Friday, February 07, 2020

碧空1670 nautilus13(うら疾しく迫る鸚鵡貝の目の臨在)

1670 nautilus13(うら疾しく迫る鸚鵡貝の目の臨在)  タイム・スリップするMessiah の絶対速度は、もの凄い移動なのに、催眠術にかかったように硬直や不動に見える。移動体になろうとしゃにむに突き進んでもとっくに世界が終わっているのである。  浮雲を目じるしにしたタイム・スリップの絶対速度は、移動体そのものが(目じるしにならない)浮雲になって(すなわち、後れて来るはずの主体が途中までしかやって来ない)心の停止、打ち寄せる重波の如く、うら疾しく迫るのである。
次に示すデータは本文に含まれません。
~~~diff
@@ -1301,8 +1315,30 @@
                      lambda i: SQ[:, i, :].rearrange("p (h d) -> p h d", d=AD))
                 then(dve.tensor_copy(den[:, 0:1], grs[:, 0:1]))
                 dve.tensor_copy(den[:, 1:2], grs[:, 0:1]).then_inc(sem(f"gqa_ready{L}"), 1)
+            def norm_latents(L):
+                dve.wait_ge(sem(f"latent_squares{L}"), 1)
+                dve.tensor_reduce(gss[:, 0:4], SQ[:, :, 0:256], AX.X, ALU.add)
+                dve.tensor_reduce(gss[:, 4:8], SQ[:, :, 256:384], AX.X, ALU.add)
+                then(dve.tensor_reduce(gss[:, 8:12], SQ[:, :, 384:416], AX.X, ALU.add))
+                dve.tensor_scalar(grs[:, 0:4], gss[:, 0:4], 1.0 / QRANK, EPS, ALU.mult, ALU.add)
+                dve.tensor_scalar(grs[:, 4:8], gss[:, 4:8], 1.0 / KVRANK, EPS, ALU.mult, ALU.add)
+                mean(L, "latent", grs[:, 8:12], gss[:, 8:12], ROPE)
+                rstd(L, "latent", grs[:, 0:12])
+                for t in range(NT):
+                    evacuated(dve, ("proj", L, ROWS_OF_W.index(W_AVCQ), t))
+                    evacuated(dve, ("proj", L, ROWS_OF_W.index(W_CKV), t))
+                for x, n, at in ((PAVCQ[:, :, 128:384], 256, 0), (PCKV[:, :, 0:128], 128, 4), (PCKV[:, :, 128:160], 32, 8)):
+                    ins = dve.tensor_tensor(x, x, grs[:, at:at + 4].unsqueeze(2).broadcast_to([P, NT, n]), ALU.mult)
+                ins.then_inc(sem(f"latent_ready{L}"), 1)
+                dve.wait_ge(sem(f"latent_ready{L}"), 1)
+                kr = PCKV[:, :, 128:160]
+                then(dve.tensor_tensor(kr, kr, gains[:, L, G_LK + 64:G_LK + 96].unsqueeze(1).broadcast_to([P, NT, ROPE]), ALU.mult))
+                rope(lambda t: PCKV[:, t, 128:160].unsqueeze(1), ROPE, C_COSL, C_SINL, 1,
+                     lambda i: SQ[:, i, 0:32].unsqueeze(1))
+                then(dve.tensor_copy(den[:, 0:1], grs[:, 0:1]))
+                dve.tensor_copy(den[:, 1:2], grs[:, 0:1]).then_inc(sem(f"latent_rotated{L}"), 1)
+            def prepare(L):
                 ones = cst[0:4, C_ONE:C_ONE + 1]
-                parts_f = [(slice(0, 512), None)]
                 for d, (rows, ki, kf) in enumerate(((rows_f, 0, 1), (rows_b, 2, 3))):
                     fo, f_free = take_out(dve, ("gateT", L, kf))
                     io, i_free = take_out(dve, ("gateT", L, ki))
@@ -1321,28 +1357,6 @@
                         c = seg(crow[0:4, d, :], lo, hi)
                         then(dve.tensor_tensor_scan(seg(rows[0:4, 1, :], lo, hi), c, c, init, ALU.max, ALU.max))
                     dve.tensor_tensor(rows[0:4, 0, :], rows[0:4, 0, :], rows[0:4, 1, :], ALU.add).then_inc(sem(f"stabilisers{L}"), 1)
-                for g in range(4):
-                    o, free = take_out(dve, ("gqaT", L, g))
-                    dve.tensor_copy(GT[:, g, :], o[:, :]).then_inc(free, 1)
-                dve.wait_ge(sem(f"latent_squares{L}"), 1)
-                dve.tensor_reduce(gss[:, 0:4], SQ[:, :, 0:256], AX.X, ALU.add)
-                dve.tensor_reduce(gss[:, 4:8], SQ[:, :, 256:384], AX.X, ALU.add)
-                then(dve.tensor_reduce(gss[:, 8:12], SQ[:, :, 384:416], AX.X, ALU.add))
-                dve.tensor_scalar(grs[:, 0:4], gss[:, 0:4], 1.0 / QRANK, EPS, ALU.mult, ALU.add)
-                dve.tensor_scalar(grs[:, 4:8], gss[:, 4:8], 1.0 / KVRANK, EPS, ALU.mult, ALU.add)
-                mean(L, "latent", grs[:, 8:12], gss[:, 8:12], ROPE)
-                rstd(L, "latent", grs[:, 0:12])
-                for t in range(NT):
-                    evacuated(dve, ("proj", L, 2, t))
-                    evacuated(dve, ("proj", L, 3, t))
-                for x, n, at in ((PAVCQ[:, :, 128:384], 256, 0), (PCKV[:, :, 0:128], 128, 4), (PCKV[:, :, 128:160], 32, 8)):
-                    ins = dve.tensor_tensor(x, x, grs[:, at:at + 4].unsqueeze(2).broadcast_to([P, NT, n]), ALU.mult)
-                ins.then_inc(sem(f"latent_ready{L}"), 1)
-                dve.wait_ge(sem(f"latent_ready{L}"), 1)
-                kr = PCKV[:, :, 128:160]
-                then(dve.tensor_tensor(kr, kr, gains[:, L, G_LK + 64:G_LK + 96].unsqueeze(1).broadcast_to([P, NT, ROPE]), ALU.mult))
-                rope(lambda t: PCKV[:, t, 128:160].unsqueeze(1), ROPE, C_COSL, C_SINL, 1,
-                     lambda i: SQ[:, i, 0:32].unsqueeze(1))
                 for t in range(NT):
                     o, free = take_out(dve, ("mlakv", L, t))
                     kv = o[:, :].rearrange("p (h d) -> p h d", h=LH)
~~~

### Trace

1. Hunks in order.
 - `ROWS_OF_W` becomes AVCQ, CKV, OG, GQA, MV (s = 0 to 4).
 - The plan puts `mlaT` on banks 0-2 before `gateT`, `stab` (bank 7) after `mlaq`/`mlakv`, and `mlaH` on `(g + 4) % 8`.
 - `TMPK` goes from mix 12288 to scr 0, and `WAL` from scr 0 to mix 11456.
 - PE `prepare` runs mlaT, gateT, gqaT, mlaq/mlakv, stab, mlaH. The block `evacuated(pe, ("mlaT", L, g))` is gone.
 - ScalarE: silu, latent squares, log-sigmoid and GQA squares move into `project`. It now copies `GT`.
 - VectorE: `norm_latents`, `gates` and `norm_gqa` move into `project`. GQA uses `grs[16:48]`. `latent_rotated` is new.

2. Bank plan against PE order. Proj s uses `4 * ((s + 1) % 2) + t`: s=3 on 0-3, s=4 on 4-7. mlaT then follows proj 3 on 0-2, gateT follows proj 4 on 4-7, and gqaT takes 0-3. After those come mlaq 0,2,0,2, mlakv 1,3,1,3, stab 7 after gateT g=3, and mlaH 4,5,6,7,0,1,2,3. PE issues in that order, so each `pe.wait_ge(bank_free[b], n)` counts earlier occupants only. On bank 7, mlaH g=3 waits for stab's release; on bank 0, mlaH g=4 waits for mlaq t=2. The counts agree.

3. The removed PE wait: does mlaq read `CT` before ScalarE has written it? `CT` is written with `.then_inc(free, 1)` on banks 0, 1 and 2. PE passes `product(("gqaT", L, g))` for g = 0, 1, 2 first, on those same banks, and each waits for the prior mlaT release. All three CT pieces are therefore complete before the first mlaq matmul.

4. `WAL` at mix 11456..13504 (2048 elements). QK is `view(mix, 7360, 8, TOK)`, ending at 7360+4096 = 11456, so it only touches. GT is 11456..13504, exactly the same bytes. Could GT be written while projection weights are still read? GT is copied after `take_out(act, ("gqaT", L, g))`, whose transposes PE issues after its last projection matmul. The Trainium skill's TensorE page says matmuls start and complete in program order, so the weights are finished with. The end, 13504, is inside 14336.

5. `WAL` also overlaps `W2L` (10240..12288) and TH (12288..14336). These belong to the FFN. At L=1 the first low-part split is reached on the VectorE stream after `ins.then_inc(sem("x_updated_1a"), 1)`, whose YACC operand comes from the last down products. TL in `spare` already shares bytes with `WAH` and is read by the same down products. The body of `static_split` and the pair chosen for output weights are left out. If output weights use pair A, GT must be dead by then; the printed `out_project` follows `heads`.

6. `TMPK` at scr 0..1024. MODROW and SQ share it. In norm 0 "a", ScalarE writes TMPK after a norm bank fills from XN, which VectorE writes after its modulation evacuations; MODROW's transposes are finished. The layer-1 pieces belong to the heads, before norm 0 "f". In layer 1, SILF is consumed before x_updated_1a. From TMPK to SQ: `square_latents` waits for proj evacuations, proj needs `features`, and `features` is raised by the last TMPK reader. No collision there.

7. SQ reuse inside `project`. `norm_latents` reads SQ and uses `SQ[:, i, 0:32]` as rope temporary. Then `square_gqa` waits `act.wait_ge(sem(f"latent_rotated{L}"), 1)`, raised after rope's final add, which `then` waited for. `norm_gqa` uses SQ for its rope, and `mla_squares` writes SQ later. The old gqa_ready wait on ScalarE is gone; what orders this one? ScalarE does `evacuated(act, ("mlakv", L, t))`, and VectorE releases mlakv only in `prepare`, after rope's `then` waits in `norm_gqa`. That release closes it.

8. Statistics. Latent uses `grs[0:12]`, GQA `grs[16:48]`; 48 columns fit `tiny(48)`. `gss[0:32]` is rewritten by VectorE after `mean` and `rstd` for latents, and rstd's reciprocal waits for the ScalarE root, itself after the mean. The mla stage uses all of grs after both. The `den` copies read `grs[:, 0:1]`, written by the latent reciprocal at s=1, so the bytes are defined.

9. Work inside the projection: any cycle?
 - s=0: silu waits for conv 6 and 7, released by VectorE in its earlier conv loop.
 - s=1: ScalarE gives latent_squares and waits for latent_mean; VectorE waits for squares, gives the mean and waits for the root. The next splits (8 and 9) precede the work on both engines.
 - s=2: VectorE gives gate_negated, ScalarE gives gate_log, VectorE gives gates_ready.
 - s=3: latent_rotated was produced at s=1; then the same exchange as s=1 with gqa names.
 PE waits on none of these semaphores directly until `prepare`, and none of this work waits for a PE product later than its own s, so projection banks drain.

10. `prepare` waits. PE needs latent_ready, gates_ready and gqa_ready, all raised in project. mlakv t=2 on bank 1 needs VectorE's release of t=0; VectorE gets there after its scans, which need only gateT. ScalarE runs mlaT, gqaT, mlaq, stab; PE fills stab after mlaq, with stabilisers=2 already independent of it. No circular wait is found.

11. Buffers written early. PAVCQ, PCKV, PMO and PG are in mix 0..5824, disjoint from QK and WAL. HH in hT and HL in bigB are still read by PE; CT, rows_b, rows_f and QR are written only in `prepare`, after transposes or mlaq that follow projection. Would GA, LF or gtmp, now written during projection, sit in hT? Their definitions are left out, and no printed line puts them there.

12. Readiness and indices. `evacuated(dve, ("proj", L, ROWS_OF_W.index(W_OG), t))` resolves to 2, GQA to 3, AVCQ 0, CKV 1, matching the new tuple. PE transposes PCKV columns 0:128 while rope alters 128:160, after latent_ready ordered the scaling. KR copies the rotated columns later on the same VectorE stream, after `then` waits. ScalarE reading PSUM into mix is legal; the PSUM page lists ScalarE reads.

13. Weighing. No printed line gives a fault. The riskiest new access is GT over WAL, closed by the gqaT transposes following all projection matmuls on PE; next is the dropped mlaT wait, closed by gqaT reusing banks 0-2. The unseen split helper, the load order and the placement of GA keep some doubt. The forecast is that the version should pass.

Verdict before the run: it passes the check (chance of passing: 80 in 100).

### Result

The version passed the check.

epiphany「の」伝達は、移動体が目じるしになるような後れて来る主体の伝達の頓挫である。  鸚鵡貝の目の臨在は、底知れぬ命令になるまでに圧縮された抽象が具体となって解凍する魔術に、その(塵や蛆や浮雲も同然の)具体の振りをして種が予定調和的に膨れ上がる魔術が、打ち寄せる敷浪の如く重なる魅惑である。一体Messiah 「の」目撃の、その野心は、誰と入れ替わっているのか分からない隣人の、その、Mephistopheles的な忍びの魔術の気配を消すのではなく、消さないでうら疾しく迫る魅惑である。